The Economy Bubble

By Nathan Traini

Staff Writer & Reporter

 After Donald Trump won the Presidential election earlier this month the stock market turned down starkly, but quickly rebounded.

 When it seemed inevitable that Trump would win, the Dow Jones, which is a price-weighted average of 30 significant stocks traded on the New York Stock Exchange, spiraled down some 800 points according to CNBC.

 The market since then has rebounded with the great turnout for Black Friday and Cyber Monday, but according to Gallup, this means nothing to the 48% of Americans who don’t own any stock.

 The reason why 48% of people aren’t invested in the stock market is because they don’t have money to even save for themselves to retire. In America, according to the Social Security Administration, 45% of all wage earners make less than $25,000 a year. Instead of investing for the future this large swath of Americans is wondering if their next illness, or car trouble will put them in bankruptcy.

 For that vast minority of Americans, they watch the stock market while their economic lives either stagnate or plunge. This situation is mainly due to the leveling off of wages for the last 40 years, while productivity soars, as does the cost of living.

The news media is living in a different reality than what the middle class of America is experiencing. It’s not a bubble in the economy but these elites live in their own economy bubble. A bubble where the economic plights of of everyday people are not even in their realm of thought.

 It is always good to know a little history before diving into the bottomless pit of numbers and statistics that is our economy. The Economic Policy Institute, which is a nonpartisan nonprofit think tank created in 1986 to include the needs of low and middle-income workers in economic policy discussions, shows us the economic history of our country. The EPI illustrated how wages rose with productivity from 1948-1973 with wages rising 91.3% and productivity rising 96.7%. This means that however much money you made was directly tied to how much you produced for the business you worked for.

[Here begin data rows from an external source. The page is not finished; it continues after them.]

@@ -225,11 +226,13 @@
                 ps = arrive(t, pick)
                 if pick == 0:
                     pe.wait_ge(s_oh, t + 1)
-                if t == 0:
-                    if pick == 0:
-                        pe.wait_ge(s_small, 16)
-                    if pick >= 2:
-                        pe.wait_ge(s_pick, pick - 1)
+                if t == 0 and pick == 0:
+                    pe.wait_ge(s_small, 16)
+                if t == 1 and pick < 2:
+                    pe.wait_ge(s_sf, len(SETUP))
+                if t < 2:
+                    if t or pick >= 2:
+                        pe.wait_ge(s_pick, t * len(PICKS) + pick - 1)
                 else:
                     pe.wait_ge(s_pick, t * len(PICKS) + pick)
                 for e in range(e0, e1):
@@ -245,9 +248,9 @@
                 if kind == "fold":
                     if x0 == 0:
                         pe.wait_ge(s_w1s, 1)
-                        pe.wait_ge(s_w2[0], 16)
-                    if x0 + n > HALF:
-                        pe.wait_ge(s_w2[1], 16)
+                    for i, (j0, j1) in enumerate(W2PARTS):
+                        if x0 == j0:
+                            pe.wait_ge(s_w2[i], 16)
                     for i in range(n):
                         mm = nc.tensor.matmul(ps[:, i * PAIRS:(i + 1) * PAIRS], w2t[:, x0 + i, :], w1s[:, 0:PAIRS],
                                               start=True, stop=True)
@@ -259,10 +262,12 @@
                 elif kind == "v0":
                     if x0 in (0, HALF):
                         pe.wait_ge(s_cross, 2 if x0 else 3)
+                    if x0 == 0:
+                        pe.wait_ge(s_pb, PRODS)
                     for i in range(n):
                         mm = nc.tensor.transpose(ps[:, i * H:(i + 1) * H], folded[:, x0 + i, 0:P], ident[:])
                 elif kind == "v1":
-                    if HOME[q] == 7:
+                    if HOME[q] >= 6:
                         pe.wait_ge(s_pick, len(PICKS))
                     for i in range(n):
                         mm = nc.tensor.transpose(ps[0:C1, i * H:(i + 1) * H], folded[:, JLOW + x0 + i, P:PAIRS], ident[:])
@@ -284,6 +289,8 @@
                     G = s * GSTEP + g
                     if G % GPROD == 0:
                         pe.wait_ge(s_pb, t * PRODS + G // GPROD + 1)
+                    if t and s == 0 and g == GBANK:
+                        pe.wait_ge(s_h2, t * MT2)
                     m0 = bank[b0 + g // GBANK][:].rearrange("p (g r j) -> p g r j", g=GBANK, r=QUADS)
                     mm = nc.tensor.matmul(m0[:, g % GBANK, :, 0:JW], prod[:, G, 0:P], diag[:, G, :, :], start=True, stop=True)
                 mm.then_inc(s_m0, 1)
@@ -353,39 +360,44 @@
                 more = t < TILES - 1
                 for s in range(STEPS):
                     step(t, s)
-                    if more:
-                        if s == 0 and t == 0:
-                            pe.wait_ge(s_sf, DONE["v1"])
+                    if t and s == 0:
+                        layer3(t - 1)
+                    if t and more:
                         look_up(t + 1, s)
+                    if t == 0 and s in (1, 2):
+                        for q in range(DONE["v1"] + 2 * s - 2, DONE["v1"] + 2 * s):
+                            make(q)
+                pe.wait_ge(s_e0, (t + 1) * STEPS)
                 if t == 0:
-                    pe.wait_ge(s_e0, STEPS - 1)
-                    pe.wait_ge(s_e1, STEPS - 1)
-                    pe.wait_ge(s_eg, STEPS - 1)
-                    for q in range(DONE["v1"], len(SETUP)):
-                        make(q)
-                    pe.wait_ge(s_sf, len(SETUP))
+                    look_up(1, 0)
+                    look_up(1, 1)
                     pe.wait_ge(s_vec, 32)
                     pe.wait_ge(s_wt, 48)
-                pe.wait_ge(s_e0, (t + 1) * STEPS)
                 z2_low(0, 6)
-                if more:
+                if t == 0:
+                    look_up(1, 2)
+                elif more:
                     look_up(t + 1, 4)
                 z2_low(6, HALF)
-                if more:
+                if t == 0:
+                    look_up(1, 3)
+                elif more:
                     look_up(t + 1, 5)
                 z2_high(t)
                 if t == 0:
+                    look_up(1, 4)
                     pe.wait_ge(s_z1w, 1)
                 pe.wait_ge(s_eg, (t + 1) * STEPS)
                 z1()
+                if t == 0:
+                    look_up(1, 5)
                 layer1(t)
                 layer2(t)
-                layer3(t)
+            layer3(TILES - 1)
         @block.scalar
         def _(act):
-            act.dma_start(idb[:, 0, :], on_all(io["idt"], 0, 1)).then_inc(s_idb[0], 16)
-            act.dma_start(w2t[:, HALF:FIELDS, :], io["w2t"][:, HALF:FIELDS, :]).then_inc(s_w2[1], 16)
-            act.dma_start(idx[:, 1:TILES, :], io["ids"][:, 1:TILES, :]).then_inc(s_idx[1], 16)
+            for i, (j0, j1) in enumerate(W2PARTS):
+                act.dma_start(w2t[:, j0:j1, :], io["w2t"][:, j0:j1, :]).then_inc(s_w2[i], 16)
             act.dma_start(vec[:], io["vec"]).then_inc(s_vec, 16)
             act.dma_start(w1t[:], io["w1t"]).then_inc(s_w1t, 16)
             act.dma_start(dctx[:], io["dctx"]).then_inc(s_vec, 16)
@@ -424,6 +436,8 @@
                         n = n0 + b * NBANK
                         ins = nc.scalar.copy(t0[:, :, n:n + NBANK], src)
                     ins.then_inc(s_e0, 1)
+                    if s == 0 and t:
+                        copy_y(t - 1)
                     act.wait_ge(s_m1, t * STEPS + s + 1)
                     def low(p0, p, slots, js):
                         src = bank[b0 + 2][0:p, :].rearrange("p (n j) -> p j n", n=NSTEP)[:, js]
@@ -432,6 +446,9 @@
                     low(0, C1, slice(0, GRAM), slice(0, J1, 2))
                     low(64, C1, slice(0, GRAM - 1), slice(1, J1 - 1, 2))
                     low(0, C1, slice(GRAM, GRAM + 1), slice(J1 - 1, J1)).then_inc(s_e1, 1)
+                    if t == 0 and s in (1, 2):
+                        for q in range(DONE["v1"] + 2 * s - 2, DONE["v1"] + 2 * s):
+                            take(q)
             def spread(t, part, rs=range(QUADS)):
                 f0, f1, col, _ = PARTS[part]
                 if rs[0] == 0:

 After 1973, that relationship stopped and separated drastically. From 73’ to 2013, productivity increased by 74.4%, but wages increased by only 9.2%.

Where did that money go? Well, the EPI shows us that in 1970 the average CEO compensation of the top U.S. companies was around 20 times that of the average worker. Since then, the average CEO pay has increased to 296 times of what a typical worker makes.

Then, after you factor that in, most manufacturing jobs left the U.S. and a signal to that was the recent news that Walmart, being a service industry, overcame General Electric as the largest employer of American workers.

Everybody knows we get most of our products from overseas because you can pay people orders of magnitude less than American workers to make those products. This is where a lot of the manufacturing jobs went. How though, do those products, get to the U.S.? They are mostly shipped on huge container vessels that are owned by some of the biggest shipping companies in the world. One of these big fish bit the dust when the Hanjin shipping line declared bankruptcy. This bankruptcy is an indicator that the middle class consuming rate, which fuels our economy in the U.S., is at an all-time low, according to Richard Wolff.

Richard D. Wolff is an economist who teaches at the New School University in New York City. Wolff earned a BA and a MA in History from Harvard and Yale respectively. He also earned his masters in economics from Stanford, and later his PhD in economics from Yale. Wolff argues in his most recent monthly talk in November called ‘Global Capitalism: Monthly Economic Update’, that the shrinking consumer base, the American middle class, can’t continue to buy with the same fervor they once did. All the while, the rich continue to get richer and the middle class and poor have incomes that don’t change or decrease while the cost of living increases.

The official unemployment number doesn’t take into account people who work part-time but wish to work full-time, and people who have given up looking for work. If it did, the unemployment percent would be closer to 10% than the deceptive number of 5%. All of this data culminates in a bubble of economic reality that the news pundits and people in Washington D.C. live in.

 These bubble dwellers look at the stock market, the “official unemployment” numbers, and the jobs gained (which are mainly low wage service industry jobs) and say the economy is doing great. To everyone else living in the real world, we see a plethora of ghost towns and dead zones.